Posted: Monday, October 01, 2012 10:56 AM
Mitch Lies/Capital Press
Kelly Lovelace on his farm in Pleasant Hill, Ore., is running as the Republican nominee for House District 11. He's hoping to change the outcome of two years ago, when he lost to six-term incumbent, Phil Barnhart, D-Eugene.
By MITCH LIES
PLEASANT HILL, Ore. -- Grass seed farmer Kelly Lovelace likes nothing better than hearing people say he can't do something, and proving them wrong.
He has another chance of doing so Nov. 6.
Lovelace, 63, a Republican, is running in the November general election for the Oregon House in a district considered a Democratic stronghold.

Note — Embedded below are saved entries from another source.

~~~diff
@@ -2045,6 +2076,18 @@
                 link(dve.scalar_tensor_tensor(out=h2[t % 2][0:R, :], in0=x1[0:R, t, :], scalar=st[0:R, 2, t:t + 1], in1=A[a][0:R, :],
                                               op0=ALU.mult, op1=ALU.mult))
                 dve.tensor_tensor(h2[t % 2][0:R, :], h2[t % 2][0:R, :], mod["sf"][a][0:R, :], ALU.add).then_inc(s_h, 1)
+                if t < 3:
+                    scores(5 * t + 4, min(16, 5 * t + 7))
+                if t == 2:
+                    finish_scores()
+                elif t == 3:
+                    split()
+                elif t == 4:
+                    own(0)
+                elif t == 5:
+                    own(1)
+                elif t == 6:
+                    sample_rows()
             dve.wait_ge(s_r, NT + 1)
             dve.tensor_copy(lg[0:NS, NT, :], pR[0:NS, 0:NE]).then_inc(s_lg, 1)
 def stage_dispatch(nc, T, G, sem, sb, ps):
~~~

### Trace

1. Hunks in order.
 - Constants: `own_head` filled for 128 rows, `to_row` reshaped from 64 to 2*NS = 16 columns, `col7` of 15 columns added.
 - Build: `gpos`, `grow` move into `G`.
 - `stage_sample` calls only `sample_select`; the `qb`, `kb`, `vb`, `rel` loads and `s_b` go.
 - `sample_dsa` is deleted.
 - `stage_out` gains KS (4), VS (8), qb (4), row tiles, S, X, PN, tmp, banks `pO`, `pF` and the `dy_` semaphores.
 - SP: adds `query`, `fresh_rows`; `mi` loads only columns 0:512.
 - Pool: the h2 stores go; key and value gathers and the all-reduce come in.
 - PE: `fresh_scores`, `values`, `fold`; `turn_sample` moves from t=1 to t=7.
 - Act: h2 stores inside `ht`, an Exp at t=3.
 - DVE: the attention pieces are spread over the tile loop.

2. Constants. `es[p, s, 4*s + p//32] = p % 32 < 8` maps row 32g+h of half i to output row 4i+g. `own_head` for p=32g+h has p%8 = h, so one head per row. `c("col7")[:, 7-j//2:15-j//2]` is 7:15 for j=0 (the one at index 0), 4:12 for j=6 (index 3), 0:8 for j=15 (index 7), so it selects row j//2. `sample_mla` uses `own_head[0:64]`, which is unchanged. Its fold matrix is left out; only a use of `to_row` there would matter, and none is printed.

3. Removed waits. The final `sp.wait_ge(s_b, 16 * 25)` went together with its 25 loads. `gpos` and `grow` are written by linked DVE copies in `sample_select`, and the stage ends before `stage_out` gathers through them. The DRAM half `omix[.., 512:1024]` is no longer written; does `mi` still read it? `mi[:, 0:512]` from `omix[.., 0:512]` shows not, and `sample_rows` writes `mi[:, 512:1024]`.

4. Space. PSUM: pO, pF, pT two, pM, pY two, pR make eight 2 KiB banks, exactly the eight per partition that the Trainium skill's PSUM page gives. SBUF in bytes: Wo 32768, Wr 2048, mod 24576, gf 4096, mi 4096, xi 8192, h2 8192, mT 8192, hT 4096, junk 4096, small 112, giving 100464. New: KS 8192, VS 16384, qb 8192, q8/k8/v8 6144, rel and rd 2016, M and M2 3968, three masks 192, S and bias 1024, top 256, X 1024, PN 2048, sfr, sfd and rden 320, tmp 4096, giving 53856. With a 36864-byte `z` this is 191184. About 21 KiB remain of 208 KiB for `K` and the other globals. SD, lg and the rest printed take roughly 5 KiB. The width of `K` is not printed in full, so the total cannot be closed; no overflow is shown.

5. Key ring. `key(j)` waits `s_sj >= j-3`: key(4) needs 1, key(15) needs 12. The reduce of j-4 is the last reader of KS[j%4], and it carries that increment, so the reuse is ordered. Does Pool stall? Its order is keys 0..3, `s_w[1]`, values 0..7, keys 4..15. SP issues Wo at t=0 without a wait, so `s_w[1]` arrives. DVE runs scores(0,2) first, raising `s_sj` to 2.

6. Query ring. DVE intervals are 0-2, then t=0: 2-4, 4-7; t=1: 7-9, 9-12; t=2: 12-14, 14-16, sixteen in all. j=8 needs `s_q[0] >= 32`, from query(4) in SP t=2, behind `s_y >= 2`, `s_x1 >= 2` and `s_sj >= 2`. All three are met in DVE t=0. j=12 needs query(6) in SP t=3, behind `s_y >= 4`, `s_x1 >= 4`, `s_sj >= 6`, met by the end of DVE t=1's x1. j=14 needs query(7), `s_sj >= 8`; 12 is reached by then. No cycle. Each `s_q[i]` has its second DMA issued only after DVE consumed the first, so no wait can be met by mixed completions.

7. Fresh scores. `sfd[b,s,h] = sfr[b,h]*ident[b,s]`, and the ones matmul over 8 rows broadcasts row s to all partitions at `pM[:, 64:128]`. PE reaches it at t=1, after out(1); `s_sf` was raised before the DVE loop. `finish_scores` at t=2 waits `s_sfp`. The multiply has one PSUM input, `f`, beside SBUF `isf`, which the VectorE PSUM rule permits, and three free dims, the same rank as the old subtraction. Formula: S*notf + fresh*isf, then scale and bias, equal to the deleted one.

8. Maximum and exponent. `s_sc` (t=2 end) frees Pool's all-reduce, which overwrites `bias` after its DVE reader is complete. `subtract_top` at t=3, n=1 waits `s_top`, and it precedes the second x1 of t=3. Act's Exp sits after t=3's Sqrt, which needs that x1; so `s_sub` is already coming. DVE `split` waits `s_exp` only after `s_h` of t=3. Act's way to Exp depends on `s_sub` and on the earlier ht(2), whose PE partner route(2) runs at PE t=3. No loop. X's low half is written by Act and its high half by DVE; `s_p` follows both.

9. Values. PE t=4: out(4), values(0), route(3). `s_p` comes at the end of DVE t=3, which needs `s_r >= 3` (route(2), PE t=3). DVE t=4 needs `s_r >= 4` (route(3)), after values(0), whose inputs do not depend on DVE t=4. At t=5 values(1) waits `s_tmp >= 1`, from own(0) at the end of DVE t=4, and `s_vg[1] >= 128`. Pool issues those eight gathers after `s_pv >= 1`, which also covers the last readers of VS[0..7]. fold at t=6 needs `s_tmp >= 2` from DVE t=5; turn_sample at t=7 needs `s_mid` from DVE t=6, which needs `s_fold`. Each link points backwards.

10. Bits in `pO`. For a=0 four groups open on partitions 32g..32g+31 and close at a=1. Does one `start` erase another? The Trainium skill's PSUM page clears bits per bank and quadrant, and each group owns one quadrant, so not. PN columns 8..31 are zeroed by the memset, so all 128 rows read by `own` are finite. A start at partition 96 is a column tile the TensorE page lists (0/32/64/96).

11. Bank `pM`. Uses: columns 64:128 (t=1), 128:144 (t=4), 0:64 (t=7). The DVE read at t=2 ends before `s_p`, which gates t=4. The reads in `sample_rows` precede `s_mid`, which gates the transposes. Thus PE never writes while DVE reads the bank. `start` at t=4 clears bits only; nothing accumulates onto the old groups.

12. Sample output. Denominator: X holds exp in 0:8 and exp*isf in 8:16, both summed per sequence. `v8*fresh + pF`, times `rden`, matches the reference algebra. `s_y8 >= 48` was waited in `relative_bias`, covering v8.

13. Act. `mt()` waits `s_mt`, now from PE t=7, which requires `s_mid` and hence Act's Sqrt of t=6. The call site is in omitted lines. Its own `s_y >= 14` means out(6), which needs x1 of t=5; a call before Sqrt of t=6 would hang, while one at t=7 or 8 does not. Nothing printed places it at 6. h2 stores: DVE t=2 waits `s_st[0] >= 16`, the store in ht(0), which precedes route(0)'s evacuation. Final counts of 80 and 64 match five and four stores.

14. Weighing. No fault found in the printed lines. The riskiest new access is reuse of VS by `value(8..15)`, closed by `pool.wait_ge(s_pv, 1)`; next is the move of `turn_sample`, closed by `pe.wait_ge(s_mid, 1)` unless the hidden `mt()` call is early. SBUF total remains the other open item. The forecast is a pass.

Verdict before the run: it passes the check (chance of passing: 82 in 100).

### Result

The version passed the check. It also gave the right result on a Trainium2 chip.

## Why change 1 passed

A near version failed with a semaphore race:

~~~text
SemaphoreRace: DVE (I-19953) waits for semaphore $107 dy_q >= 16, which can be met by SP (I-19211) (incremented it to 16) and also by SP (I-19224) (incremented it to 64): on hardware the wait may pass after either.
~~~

Tell him he can't win, though, and he'll say you're wrong.
"A lot of people have thought I couldn't do a lot of things, and a lot of people have been wrong," he said. "Now they're saying I can't win this race. I would say they're wrong again."

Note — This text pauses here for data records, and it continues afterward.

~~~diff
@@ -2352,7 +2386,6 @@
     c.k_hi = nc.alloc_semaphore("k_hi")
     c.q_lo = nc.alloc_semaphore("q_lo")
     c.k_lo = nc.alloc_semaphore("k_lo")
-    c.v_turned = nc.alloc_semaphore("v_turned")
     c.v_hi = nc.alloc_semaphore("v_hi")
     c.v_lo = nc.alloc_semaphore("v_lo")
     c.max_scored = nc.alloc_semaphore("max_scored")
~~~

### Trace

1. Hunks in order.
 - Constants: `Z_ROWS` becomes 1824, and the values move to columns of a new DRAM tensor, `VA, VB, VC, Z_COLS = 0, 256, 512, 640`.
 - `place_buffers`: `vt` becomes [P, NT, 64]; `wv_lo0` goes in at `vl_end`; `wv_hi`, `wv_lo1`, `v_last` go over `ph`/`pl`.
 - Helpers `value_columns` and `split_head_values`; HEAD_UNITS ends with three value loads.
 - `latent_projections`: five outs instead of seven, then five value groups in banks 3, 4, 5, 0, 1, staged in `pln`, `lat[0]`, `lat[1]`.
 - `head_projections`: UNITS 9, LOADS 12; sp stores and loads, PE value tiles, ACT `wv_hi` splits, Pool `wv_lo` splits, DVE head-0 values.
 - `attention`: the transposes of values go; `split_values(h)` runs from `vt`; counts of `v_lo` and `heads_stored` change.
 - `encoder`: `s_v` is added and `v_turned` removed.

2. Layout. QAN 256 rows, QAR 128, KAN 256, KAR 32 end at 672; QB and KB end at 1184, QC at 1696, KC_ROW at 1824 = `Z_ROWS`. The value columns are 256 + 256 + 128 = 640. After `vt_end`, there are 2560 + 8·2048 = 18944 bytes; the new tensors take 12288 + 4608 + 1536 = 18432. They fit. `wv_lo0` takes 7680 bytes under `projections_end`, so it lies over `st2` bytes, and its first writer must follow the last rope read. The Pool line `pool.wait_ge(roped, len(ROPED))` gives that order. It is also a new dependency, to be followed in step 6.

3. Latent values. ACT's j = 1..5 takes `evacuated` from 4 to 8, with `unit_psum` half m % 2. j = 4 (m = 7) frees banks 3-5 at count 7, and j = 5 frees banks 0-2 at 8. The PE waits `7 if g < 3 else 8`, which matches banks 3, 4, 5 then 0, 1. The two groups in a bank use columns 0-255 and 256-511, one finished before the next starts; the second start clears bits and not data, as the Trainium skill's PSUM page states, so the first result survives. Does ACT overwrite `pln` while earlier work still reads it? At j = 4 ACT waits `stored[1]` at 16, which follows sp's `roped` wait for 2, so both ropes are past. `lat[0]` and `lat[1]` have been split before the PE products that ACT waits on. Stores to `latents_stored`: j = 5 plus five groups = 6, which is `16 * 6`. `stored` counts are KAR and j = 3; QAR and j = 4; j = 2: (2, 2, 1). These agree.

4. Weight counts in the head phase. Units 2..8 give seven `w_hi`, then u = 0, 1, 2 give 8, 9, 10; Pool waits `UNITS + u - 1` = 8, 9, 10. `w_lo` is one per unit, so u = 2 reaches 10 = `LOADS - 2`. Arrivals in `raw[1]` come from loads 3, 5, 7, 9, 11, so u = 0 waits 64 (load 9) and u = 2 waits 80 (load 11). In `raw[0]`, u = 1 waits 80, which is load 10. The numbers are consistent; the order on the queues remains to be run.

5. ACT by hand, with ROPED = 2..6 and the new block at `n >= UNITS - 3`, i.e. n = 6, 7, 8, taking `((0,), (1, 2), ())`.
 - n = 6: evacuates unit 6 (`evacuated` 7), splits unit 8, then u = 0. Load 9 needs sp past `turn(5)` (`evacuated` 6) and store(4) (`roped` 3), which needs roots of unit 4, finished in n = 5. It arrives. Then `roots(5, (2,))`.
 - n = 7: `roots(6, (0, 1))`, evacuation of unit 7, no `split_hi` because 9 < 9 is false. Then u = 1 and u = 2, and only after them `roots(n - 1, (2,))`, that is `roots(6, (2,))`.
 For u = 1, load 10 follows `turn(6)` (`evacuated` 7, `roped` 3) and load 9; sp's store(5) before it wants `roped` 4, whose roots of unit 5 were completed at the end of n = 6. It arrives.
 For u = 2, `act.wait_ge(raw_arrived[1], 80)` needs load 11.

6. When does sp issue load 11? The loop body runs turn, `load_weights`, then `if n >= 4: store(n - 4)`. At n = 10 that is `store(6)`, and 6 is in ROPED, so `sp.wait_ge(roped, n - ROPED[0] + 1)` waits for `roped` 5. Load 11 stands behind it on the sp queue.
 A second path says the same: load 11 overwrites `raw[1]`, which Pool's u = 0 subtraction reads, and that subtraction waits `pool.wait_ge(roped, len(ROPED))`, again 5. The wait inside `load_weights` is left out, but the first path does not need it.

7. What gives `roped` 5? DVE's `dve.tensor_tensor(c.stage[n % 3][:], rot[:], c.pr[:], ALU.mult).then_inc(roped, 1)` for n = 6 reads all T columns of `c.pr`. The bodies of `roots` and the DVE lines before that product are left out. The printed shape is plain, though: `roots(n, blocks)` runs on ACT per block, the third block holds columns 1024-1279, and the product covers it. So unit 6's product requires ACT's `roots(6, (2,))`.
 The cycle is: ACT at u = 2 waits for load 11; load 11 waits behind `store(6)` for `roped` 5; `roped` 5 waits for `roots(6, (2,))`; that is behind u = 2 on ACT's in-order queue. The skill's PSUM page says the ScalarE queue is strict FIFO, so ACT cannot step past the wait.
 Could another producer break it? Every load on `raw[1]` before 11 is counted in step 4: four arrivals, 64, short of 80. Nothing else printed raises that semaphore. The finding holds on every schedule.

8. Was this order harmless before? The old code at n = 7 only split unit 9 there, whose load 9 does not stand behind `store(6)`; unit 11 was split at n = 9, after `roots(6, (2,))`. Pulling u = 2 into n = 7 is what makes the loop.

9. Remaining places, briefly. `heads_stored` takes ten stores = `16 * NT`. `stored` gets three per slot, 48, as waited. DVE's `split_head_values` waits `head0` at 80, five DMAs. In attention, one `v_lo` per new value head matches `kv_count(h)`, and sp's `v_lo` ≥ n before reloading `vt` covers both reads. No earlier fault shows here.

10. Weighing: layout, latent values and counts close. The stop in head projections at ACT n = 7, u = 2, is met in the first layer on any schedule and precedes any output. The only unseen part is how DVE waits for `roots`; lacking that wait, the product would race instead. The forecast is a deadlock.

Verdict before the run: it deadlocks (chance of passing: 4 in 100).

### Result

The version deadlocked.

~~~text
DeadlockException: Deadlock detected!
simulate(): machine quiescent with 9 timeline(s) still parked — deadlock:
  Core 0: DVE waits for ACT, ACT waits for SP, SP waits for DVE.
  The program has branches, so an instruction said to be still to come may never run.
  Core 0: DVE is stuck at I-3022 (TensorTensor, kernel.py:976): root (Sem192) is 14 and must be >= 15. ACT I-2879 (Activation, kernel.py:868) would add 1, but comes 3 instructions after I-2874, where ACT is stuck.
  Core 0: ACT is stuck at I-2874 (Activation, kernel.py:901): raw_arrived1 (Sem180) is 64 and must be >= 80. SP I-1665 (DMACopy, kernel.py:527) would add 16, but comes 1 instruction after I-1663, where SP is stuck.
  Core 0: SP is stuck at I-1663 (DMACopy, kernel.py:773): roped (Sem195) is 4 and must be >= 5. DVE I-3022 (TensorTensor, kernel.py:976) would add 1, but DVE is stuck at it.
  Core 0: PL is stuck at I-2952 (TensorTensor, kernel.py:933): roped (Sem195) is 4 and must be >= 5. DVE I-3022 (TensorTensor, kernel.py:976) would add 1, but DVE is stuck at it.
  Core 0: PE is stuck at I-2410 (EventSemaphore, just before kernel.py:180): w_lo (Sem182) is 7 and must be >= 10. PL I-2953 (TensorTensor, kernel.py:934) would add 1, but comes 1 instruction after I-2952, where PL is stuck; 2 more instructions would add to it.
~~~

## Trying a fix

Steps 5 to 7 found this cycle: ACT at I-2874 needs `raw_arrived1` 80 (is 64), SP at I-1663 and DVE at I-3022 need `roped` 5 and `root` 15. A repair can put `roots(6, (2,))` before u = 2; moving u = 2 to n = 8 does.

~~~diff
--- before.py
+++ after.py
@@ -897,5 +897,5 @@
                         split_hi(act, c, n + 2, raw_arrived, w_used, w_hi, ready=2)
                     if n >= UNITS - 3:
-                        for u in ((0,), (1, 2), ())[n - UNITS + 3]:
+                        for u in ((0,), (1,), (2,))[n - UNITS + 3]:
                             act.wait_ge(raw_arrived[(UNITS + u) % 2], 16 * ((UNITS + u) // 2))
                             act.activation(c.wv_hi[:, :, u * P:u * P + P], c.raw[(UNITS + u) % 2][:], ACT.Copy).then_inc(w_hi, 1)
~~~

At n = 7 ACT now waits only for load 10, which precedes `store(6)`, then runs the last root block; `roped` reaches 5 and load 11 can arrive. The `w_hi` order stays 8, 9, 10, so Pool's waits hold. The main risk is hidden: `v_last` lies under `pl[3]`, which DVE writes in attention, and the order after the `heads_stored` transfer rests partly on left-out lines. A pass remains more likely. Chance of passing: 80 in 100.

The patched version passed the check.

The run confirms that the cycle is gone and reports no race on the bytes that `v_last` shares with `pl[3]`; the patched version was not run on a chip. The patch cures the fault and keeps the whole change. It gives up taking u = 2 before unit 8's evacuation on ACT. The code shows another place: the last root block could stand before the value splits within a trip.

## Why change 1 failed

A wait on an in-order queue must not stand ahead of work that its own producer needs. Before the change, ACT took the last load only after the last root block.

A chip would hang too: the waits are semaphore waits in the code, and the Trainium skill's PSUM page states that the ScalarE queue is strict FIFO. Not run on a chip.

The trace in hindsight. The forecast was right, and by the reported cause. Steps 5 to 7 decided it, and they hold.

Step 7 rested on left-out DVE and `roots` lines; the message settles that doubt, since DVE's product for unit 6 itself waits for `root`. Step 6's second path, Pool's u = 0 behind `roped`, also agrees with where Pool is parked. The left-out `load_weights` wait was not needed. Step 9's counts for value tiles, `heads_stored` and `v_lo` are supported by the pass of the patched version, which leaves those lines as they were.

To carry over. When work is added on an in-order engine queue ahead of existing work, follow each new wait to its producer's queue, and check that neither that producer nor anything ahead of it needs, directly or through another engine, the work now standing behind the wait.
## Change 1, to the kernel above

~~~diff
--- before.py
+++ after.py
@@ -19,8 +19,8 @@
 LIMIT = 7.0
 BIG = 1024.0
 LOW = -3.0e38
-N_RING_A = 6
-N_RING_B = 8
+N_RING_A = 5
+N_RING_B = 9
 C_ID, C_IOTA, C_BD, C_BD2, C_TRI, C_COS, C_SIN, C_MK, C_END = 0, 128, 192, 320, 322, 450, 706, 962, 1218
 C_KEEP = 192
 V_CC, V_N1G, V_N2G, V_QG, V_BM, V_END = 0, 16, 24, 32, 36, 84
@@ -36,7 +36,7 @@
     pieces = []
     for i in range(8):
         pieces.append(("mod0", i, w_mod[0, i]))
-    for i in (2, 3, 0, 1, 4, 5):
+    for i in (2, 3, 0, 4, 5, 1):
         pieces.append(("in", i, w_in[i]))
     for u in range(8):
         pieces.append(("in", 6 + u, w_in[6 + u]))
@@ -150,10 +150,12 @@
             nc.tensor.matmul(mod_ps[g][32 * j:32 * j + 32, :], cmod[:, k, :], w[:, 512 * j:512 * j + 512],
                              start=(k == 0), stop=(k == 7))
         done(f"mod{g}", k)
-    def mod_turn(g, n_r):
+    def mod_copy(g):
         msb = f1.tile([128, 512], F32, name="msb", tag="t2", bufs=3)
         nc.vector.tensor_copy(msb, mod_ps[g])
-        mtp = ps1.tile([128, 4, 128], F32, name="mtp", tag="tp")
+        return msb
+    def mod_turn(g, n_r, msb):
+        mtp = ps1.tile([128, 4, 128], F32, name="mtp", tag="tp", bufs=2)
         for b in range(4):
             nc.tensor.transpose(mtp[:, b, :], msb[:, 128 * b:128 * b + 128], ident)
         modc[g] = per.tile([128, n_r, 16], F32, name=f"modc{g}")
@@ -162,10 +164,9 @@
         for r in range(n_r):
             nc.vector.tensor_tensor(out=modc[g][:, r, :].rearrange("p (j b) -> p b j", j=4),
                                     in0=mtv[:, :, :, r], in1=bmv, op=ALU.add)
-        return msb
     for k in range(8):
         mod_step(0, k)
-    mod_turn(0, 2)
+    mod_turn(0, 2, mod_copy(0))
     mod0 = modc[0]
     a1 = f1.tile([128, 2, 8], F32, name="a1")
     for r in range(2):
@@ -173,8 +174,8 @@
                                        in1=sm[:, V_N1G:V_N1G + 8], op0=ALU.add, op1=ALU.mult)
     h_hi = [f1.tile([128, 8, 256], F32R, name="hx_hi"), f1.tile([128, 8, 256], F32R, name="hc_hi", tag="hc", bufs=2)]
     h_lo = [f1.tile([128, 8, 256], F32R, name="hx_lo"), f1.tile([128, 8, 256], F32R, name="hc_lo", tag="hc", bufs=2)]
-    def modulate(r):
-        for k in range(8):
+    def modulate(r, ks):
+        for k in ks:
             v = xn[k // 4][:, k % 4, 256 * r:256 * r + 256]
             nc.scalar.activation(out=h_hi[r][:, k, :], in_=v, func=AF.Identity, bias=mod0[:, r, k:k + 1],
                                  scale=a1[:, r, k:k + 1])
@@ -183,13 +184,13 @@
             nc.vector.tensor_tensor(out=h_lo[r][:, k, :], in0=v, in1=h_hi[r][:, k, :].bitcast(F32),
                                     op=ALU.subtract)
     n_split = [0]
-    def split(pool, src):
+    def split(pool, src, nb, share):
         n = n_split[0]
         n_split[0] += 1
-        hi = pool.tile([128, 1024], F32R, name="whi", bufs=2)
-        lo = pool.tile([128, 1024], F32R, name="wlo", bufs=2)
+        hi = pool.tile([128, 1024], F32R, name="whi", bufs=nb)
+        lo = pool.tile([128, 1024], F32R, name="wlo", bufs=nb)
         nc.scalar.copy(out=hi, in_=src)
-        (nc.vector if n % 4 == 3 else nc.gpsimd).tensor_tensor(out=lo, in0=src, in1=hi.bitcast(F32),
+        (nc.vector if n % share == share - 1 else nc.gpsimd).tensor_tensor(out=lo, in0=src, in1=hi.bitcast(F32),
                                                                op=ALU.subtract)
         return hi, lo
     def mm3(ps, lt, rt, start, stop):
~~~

Lovelace said his propensity to prove people wrong started in high school when he told friends he would one day own a farm. With no connections to farming, friends didn't believe him, he said.
By 1976, 10 years after graduating, he owned his first farm: A 160-acre spread outside Eugene.

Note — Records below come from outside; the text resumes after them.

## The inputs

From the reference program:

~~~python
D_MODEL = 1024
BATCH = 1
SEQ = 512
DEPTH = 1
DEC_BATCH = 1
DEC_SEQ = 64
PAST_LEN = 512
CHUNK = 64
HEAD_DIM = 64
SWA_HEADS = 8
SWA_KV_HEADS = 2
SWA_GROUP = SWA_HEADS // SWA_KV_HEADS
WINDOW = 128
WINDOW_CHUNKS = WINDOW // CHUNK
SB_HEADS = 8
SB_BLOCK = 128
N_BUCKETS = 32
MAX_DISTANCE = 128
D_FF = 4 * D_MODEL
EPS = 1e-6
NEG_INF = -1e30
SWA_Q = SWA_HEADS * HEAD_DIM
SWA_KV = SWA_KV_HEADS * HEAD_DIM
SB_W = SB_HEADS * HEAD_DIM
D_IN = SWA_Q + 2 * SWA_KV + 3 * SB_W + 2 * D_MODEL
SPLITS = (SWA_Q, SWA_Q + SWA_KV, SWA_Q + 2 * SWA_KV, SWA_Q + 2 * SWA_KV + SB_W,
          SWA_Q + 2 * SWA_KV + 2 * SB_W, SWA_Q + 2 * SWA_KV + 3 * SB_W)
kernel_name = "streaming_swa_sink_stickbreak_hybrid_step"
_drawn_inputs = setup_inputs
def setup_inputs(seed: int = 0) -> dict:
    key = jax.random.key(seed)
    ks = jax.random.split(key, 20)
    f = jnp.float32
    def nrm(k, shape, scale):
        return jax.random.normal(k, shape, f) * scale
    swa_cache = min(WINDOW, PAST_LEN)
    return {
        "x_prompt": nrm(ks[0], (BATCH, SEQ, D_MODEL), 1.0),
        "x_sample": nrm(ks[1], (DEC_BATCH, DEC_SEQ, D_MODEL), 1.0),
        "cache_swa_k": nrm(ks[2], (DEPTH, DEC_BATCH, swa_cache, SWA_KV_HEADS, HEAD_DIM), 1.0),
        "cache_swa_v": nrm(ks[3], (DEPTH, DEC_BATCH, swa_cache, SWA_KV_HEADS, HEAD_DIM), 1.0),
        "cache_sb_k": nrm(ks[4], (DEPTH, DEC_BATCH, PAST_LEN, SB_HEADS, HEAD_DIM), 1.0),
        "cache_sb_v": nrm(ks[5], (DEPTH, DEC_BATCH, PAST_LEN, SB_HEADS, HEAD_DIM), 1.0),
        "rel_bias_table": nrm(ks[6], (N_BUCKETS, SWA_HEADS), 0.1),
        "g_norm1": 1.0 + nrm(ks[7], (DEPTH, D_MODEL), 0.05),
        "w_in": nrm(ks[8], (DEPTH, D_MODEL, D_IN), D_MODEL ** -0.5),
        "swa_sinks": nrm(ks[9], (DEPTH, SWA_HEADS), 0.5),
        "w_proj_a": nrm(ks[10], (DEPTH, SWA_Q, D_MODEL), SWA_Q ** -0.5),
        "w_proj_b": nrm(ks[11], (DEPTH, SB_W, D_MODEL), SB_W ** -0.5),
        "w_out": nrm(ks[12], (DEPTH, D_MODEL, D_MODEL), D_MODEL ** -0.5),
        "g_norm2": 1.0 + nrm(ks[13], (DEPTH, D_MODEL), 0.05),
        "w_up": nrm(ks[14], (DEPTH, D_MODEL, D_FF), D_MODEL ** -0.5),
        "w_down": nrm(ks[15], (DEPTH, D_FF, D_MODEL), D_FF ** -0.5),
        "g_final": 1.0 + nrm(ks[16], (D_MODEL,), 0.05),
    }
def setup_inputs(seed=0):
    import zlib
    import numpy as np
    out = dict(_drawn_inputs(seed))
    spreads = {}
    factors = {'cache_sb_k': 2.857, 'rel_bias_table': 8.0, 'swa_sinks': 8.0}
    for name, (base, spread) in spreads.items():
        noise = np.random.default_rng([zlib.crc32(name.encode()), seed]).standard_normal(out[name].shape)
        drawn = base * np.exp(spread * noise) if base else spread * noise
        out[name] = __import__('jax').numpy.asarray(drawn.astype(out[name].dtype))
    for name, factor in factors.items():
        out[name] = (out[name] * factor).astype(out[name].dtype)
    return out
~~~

By 1982, Lovelace was managing the 1.25 million-acre MC Ranch in Adel, Ore. The ranch included more than 20,000 acres of irrigated ground, 5,000 acres of barley and 10,000 cows, he said.
By the late 1980s, Lovelace was owner and operator of Western Attachment Co., a small manufacturing company in Eugene. Lovelace ran the company until 2000.
Today, in addition to growing proprietary annual ryegrass seed, some tall fescue and running about 30 cows on his Pleasant Hill farm, he produces lift equipment for wheel loaders and sells it around the world.
If he can once again prove people wrong, Lovelace, 63, believes the diversity of jobs he's tackled and his small business experience will serve him well in Salem.
"There's no common sense up there," he said. "We need people who have been out in the world who have seen a lot of things, and understand how things work."
Lovelace is running on a campaign to roll back regulations, shrink government and increase jobs. He realizes he faces a tough task in a district where Democrats hold a nearly 4,000-vote edge.
In 2010, Lovelace lost to incumbent Rep. Phil Barnhart, D-Eugene, 15,244 votes to 12,657.
But he remains undaunted.
"All we have to do is turn 1,300 voters," he said. "And I think I think we can. There is a lot of anti-Democrat sentiment out there right now."